‘It’s all stolen money,’ he often said with a voice stuffed full of pride, whenever he saw yet another person who had built a house or bought a new car. ‘How could he possibly afford that on a civil servant’s salary? At least ‘I’ll always be remembered for my honesty. Nobody can say I stole a farthing.’

I did not think anybody would have been blind enough to accuse my father of stealing public funds. Anybody could see that he did not have any farthings. Uncle Boniface, on the other hand, was foul-smelling rich. Popular gist held that he was a 419er, living large off funds he scammed from unsuspecting foreigners who believed the yarns he spun through emails and faxes. Each time his name was mentioned, my father would go into a tirade.

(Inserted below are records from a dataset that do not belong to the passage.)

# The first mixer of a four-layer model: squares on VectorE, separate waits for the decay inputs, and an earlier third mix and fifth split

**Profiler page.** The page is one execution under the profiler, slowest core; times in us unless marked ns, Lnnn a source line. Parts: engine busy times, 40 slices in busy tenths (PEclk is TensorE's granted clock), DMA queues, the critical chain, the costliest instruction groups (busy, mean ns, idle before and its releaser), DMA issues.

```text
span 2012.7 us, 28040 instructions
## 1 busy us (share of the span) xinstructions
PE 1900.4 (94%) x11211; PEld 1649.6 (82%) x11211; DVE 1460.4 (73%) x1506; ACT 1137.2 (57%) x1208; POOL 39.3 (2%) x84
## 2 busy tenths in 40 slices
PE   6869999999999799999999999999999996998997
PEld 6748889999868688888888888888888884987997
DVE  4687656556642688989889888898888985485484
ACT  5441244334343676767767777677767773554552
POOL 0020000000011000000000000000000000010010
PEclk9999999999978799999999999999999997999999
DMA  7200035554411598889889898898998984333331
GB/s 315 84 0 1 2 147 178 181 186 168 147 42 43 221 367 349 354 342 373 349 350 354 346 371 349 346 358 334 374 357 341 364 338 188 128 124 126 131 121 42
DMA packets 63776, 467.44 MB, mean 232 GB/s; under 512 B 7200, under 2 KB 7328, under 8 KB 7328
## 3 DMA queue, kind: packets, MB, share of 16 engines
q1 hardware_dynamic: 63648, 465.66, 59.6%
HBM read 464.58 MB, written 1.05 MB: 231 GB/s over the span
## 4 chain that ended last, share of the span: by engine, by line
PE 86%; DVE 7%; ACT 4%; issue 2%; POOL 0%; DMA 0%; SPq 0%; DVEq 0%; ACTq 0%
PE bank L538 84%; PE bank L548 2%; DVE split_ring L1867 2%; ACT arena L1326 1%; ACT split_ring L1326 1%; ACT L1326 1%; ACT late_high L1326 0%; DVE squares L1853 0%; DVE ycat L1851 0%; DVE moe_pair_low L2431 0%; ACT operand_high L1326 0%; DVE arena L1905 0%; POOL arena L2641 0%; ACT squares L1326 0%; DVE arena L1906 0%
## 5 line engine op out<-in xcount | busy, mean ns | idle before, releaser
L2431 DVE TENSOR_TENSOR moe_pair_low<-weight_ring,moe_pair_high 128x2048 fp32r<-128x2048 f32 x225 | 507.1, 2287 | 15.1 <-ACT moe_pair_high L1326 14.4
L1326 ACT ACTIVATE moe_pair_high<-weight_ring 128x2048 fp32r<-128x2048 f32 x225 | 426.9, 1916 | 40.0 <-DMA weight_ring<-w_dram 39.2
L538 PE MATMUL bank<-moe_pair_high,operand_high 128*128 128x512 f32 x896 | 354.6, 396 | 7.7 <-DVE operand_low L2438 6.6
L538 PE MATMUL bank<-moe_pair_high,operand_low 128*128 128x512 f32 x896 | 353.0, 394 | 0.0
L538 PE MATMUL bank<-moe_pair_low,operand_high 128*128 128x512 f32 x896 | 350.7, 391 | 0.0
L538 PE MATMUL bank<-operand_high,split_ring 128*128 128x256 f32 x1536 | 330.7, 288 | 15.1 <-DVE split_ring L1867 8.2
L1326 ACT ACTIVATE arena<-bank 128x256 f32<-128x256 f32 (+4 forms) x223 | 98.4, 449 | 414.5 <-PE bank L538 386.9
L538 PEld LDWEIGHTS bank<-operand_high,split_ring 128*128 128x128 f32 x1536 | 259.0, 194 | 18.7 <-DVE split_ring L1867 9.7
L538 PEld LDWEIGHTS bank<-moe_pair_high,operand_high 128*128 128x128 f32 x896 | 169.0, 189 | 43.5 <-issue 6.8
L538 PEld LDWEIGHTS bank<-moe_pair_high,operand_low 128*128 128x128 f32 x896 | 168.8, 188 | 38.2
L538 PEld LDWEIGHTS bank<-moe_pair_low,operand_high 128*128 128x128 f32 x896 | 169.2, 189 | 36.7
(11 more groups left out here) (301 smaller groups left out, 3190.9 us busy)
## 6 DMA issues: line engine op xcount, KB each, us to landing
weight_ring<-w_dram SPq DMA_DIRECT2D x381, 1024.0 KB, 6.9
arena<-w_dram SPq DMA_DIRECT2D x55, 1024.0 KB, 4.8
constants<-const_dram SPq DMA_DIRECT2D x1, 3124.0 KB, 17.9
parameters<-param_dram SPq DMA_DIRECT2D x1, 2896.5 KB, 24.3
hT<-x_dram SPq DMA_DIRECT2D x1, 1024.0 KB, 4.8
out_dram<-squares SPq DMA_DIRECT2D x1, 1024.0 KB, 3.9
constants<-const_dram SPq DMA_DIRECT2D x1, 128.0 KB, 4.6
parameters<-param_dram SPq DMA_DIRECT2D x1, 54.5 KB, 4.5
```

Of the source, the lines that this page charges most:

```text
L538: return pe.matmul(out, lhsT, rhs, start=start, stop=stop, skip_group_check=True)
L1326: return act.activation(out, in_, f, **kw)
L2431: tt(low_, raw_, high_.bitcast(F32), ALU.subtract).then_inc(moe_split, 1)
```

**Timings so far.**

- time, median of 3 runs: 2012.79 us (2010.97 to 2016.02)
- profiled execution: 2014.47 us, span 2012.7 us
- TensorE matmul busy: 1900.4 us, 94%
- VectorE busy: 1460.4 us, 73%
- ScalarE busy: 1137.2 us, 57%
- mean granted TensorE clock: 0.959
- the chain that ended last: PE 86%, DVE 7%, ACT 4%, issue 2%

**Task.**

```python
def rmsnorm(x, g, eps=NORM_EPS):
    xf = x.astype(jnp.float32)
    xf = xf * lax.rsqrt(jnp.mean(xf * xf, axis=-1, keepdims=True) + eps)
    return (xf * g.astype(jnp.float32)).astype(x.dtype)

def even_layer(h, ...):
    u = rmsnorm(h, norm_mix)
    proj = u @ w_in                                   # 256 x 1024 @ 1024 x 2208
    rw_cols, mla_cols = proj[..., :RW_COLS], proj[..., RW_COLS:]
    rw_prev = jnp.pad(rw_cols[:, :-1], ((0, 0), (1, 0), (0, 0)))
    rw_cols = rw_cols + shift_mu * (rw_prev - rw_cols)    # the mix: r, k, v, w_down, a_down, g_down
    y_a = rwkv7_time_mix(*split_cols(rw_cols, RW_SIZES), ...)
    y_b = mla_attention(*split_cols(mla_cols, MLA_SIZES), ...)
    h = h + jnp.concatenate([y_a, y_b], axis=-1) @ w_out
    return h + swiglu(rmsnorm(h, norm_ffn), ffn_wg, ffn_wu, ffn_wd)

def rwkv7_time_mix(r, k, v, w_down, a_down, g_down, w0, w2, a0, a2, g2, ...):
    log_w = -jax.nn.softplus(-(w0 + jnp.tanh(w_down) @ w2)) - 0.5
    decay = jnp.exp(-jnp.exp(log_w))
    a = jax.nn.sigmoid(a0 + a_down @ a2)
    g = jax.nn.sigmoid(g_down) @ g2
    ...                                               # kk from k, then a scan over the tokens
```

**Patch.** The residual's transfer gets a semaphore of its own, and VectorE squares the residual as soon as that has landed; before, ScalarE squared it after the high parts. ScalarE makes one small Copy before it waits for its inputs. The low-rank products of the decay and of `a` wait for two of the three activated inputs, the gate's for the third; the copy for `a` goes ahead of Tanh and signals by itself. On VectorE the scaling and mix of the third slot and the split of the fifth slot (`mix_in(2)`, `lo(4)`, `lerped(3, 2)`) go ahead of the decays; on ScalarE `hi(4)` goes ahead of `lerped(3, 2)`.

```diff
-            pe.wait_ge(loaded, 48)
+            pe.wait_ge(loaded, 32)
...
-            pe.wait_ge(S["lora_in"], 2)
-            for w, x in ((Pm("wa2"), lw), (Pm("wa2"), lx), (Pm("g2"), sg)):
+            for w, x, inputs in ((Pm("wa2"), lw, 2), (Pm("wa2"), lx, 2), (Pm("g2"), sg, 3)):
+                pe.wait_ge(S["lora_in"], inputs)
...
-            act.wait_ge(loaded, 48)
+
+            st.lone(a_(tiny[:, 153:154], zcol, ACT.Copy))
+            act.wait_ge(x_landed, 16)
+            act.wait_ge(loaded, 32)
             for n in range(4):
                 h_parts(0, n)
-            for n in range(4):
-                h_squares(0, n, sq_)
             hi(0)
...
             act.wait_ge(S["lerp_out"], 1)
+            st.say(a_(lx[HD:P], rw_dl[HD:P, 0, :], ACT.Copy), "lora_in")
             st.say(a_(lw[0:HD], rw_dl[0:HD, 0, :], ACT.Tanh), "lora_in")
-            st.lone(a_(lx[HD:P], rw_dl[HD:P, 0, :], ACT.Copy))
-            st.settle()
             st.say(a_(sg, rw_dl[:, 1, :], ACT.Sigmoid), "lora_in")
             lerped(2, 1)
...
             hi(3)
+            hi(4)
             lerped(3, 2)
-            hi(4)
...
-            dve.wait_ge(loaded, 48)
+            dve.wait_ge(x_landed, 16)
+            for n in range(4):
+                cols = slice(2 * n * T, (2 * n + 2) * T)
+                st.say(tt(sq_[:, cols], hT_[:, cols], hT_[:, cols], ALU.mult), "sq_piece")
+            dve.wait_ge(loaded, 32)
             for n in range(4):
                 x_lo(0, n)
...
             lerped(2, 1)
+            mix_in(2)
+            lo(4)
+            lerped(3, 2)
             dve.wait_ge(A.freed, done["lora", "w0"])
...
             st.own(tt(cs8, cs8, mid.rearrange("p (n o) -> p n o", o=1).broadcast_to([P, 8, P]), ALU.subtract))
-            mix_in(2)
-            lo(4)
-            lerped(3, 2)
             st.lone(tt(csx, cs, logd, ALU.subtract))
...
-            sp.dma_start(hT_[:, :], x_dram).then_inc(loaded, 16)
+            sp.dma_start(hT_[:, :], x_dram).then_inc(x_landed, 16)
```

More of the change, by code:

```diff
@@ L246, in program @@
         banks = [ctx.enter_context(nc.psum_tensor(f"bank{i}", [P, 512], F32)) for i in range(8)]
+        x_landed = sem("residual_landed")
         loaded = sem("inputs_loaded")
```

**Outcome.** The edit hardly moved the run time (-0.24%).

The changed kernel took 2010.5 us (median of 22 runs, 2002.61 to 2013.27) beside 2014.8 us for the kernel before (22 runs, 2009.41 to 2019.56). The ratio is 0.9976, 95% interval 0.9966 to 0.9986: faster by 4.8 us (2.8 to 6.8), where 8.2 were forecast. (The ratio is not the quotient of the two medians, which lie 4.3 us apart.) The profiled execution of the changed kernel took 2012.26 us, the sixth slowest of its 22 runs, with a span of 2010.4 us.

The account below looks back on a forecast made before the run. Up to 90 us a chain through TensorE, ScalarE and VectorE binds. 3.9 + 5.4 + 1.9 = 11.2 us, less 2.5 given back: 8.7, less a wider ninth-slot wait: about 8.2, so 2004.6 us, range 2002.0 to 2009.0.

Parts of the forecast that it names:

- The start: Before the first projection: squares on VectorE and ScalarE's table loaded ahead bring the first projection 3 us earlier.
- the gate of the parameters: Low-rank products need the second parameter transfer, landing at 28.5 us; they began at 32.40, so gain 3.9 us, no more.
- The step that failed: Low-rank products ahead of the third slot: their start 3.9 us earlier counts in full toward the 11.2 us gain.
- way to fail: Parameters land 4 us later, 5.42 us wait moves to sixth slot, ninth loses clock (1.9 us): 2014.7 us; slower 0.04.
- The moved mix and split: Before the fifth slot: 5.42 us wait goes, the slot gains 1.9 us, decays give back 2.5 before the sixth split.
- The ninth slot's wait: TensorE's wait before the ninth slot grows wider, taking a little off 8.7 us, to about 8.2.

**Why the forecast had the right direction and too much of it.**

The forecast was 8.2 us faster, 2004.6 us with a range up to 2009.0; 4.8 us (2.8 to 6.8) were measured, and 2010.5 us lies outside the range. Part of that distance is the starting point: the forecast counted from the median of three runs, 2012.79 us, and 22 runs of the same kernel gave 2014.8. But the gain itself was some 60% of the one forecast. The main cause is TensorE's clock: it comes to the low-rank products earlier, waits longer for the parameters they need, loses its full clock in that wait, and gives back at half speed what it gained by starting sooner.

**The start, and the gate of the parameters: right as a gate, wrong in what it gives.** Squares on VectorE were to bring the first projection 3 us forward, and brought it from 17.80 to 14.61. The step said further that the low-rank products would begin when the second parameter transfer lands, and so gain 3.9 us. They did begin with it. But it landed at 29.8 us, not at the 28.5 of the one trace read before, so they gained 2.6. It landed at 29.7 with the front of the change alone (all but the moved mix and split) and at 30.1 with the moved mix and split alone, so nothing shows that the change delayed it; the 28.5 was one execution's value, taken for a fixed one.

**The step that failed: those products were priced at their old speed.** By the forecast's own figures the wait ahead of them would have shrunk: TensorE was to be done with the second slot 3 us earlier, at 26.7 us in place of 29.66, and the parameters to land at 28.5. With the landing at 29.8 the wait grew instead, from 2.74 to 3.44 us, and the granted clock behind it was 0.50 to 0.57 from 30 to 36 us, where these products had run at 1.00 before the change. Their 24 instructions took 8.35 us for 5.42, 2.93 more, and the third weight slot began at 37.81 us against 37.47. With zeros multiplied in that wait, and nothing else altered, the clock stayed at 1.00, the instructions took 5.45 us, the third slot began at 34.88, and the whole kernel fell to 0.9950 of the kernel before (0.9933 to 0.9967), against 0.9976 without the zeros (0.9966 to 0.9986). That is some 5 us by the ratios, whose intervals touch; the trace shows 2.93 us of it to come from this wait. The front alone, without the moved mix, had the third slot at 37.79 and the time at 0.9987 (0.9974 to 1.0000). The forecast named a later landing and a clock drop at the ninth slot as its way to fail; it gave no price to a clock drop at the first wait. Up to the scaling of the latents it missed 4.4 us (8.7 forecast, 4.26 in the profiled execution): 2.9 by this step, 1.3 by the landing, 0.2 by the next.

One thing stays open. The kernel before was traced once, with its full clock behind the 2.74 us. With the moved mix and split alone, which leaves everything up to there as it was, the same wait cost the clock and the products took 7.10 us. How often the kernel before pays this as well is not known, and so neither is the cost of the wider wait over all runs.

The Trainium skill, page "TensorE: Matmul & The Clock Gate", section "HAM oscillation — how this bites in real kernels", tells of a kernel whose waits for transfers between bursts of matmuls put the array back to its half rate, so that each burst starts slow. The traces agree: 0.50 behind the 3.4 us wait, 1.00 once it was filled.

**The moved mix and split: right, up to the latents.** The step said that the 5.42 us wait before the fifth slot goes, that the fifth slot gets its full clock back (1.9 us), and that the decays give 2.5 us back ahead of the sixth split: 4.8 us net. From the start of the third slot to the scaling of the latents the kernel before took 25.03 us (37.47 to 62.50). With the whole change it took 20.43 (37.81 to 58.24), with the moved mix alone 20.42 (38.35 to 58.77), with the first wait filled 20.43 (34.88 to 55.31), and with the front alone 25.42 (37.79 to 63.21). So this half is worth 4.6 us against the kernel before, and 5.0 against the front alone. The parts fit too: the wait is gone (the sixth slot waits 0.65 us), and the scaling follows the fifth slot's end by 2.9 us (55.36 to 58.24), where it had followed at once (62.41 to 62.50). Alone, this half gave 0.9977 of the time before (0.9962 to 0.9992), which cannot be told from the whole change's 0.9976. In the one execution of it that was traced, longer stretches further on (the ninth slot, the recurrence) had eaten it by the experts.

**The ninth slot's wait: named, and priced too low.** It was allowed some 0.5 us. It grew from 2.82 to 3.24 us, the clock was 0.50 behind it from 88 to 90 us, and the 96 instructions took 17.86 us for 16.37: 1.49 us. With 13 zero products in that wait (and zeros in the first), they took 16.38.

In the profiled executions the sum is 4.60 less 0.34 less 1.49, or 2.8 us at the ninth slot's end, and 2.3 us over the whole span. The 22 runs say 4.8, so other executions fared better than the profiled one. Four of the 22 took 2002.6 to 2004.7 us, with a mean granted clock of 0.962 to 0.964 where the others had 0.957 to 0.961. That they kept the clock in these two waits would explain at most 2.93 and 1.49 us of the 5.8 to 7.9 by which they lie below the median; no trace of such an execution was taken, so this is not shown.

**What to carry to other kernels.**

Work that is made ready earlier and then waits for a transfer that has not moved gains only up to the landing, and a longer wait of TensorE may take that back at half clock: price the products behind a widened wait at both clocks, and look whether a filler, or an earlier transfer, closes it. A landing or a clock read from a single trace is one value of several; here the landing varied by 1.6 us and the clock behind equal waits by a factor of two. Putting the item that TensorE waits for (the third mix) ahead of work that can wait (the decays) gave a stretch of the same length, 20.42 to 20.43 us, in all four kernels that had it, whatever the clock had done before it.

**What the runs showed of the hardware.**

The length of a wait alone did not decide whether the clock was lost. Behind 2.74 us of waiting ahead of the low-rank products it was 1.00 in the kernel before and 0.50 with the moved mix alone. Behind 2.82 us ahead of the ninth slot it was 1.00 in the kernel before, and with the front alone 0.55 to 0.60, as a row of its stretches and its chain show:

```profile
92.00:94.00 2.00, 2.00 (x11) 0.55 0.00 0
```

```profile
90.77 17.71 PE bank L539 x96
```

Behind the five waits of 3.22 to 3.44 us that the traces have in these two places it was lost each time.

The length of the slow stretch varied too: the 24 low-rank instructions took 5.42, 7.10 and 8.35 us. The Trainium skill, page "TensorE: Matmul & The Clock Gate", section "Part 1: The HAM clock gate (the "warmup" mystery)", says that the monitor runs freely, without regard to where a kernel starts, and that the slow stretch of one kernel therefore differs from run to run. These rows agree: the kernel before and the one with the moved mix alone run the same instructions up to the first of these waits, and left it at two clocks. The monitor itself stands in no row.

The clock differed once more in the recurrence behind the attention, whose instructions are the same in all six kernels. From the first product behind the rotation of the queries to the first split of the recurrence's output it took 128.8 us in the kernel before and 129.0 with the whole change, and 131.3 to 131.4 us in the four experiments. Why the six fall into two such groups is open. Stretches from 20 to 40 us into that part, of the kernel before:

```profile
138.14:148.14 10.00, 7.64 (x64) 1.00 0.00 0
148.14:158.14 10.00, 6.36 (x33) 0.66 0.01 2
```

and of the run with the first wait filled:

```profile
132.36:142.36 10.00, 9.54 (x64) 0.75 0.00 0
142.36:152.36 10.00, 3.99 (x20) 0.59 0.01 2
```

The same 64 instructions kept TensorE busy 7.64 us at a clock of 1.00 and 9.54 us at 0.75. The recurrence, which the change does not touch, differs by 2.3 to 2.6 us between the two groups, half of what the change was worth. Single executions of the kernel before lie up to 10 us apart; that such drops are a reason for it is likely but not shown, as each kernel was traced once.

‘I don’t know why you people even mention his name,’ he would say to my mother. ‘You people need to realise that such a person is a disgrace to have in one’s family.’

The pregnant woman beside me brought out a small bottle of water from her bag. She sipped in small, hushed gulps.

The preacher returned to Luke and to the deep voice. To further illustrate The Rich Man’s sorrow, he knelt down on the cement floor, placed one of his palms upwards in the other, and switched to a high-pitched voice. He mimicked how The Rich Man had begged Papa Abraham to allow Lazarus to fetch him a drop of water and how the patriarch had declined. He described how The Rich Man had requested that Lazarus should go on an errand to warn his family of this place. For one split second, I assumed that he had been there while it all happened.

Suddenly, the preacher’s voice evaporated. The electric fans stopped swishing, the lights stopped shining, and the hall became still as death. One of the omnipresent hitches with the National Electric Power Authority supply had struck. In keeping with their more popular acronym – Never Expect Power Always – power had been cut.